Qujiang Wen, Yuling Meng and Weixing Shan
College of Plant Protection and State Key Laboratory of Crop Stress Biology for Arid Areas, Northwest A&F University, Yangling, Shaanxi 712100, China
Phytophthora species belong to a unique class of eukaryotic microorganisms called oomycetes that are morphologically similar to but phylogenetically distant from true fungi. Phytophthora species cause enormous crop losses and damages to natural ecosystems. For example, the Irish Famine causal agent Phytophthora infestans has still been a worldwide major threat to sustainable potato production, owing largely to capability of the pathogen in erasing efficiency of disease resistance genes. Disease resistance is usually achieved by plant recognition of pathogen effectors. Disruption of such recognition, more frequently by genetic or epigenetic changes of expression of recognized effector genes in the pathogen, leads to loss of disease resistance. In this report, we describe an approach for engineering disease resistance in plants against Phytophthora pathogens. Plants encode small secreted proteins in response to stresses, which potentially play a function in triggering resistance, similar to pathogen effectors.

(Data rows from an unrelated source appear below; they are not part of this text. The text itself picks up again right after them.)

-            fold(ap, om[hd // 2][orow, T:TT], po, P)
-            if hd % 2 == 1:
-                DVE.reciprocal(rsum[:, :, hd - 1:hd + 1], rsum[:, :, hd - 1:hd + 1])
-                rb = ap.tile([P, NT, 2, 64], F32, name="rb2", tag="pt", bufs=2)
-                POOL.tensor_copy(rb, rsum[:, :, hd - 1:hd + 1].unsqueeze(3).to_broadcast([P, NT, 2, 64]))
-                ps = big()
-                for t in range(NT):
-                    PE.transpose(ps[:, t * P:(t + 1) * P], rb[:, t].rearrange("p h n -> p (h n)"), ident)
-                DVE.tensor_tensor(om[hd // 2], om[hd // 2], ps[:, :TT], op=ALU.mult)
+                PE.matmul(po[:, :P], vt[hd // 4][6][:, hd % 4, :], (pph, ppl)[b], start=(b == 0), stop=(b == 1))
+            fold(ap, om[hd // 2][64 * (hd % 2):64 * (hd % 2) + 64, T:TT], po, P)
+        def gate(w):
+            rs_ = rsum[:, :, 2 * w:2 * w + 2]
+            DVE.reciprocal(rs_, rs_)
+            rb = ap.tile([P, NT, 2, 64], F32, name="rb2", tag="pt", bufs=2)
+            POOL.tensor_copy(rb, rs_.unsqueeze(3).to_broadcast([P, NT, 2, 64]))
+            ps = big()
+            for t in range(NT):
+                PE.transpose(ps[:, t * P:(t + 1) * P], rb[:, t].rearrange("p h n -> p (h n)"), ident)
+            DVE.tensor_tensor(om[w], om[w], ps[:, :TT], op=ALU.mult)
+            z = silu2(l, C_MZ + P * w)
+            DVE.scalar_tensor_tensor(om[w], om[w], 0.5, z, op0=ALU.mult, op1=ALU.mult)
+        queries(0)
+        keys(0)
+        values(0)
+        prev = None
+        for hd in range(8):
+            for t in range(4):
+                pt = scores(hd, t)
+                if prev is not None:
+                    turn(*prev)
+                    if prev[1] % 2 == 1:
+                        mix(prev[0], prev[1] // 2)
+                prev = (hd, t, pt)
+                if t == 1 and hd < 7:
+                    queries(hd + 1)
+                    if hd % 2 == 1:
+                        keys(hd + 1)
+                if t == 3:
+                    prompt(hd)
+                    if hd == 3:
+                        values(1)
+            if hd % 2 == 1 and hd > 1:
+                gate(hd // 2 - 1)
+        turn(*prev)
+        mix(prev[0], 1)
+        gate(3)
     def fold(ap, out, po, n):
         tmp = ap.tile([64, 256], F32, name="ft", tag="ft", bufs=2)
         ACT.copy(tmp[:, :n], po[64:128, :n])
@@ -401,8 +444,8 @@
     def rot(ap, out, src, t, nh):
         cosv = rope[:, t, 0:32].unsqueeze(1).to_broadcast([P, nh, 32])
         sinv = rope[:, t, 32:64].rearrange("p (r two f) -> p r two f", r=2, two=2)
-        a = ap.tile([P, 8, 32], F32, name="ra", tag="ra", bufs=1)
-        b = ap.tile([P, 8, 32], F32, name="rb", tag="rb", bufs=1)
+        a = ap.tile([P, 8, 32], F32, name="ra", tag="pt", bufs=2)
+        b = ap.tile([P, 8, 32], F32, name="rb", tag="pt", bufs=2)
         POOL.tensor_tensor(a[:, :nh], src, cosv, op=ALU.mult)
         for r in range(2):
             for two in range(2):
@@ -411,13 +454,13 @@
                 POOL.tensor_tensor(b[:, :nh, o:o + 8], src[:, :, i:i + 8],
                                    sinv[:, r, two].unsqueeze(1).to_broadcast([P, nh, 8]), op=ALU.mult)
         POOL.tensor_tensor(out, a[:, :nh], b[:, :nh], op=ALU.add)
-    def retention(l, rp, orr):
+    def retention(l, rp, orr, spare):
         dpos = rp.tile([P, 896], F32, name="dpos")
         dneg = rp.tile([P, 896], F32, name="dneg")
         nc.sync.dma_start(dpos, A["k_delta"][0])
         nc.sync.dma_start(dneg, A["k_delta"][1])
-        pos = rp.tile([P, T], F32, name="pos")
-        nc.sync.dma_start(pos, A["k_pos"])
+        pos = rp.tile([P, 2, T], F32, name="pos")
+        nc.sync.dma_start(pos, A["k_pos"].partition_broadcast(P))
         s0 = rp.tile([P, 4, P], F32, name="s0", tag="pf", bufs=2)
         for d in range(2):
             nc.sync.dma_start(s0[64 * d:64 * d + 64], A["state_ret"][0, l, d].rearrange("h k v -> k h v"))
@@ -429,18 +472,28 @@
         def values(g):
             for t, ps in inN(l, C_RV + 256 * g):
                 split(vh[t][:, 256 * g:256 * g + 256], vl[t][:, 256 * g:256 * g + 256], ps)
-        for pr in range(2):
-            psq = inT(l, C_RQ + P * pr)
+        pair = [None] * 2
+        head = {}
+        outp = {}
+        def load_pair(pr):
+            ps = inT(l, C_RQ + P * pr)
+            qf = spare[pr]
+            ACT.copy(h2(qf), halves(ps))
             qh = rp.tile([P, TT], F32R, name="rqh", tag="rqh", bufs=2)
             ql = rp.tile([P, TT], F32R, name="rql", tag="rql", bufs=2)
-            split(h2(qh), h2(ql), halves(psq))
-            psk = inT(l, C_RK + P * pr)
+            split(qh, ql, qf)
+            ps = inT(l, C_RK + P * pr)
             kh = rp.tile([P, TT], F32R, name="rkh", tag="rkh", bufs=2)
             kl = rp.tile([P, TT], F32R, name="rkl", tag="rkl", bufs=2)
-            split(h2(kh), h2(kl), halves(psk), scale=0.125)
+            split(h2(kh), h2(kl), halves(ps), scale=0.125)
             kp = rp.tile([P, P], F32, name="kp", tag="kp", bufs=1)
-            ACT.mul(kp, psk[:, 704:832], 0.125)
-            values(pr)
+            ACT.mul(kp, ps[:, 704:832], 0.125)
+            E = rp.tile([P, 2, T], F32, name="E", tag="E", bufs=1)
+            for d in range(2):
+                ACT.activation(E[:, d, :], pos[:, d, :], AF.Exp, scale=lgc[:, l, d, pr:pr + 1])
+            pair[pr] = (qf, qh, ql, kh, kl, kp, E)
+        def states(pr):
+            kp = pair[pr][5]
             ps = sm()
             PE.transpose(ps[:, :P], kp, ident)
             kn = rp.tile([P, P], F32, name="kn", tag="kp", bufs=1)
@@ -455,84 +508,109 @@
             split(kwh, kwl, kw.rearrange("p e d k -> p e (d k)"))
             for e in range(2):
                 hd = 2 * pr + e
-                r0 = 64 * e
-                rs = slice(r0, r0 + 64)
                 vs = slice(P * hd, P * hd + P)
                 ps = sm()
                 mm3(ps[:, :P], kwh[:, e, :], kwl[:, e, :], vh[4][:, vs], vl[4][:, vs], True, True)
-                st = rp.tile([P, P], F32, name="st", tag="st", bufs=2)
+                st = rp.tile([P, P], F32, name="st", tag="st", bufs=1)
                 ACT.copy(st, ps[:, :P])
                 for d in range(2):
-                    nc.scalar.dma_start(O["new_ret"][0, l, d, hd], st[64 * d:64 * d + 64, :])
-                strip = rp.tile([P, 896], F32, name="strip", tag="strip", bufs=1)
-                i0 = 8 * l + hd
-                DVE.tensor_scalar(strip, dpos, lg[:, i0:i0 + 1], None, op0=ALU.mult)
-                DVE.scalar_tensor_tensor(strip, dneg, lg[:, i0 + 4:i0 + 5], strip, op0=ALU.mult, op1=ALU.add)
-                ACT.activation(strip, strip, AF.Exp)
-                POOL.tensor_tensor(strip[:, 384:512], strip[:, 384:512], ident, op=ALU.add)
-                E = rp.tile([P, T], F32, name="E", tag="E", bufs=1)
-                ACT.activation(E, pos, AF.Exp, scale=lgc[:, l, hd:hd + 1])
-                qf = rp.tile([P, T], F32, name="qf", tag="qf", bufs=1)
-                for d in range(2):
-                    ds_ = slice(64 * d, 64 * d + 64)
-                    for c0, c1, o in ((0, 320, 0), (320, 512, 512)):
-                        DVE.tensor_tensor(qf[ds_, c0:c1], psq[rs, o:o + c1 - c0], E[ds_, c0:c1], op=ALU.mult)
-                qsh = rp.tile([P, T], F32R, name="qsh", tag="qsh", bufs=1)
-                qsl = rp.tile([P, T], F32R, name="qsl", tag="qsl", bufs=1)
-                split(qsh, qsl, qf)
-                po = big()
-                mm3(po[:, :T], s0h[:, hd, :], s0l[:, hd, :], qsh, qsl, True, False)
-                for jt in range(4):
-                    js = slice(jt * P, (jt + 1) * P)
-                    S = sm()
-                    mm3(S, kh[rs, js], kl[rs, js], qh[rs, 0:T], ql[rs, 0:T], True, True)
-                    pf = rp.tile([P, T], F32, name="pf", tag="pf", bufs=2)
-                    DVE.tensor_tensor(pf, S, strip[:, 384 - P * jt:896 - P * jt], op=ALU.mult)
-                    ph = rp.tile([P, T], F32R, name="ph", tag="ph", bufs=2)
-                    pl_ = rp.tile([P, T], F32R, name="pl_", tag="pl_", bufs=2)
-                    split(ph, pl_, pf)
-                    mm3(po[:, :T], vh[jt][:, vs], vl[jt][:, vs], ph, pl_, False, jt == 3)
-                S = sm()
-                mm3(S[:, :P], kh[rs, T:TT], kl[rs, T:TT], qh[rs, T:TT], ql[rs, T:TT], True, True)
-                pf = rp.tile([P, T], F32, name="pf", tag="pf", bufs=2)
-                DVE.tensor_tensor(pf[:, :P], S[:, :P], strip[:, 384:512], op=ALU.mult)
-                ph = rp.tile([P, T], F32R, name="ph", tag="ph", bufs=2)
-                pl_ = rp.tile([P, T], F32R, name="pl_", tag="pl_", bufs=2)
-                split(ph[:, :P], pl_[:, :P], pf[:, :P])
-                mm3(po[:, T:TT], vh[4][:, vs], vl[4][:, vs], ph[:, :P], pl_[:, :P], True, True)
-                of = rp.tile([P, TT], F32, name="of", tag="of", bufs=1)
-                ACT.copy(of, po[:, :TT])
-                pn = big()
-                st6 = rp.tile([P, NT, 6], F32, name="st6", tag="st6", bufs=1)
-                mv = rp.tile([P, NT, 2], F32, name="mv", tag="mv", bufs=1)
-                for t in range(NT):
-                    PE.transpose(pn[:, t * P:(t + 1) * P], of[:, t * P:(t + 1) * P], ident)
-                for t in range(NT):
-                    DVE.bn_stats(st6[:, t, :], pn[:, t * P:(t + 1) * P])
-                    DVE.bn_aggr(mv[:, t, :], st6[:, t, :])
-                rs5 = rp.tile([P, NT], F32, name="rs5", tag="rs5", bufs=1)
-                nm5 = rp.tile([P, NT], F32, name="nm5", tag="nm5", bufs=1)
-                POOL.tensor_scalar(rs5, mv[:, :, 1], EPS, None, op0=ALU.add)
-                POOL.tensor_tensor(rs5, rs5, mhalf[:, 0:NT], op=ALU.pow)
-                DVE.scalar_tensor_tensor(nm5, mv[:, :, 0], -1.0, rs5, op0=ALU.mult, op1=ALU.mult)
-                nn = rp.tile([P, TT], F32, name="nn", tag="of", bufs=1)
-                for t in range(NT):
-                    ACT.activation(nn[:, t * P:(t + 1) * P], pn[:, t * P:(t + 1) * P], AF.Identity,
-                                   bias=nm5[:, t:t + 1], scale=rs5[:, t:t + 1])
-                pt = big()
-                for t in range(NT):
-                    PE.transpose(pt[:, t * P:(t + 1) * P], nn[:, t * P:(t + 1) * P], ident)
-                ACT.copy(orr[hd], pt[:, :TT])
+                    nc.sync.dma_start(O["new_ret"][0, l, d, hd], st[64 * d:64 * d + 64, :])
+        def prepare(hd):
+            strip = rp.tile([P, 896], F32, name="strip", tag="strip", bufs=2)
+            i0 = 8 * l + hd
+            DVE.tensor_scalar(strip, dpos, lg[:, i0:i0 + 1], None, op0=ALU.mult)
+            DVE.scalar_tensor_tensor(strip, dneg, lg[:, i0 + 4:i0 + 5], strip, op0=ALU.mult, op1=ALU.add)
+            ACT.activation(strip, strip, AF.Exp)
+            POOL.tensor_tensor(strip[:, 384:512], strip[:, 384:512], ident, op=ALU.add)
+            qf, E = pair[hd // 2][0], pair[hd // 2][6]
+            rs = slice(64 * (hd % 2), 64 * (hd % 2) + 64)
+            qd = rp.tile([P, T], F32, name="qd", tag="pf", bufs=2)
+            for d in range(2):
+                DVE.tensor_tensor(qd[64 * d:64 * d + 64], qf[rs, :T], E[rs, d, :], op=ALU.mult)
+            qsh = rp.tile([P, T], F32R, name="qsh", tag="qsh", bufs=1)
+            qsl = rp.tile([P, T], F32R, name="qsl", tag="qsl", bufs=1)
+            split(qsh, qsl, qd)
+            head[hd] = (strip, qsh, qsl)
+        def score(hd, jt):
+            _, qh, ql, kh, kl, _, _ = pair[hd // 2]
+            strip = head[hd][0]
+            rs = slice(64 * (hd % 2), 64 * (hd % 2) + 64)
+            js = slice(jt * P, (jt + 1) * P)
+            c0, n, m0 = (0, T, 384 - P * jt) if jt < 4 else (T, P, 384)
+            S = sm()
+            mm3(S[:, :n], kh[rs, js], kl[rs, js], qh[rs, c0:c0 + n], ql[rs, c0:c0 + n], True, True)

Global striking changes in host plant gene expression are well documented in response to pathogen infection. We show that engineered resistance genes based on combinations of a plant cis element highly and specifically responsive to Phytophthora infection and small defense related protein genes lead to high level of resistance to infections by Phytophthora pathogens. The engineered disease resistance to broad-spectrum and is potentially durable. Our results show a novel approach for exploring plant endogenous small proteins in engineering durable and broad-spectrum plant disease resistance against pathogens.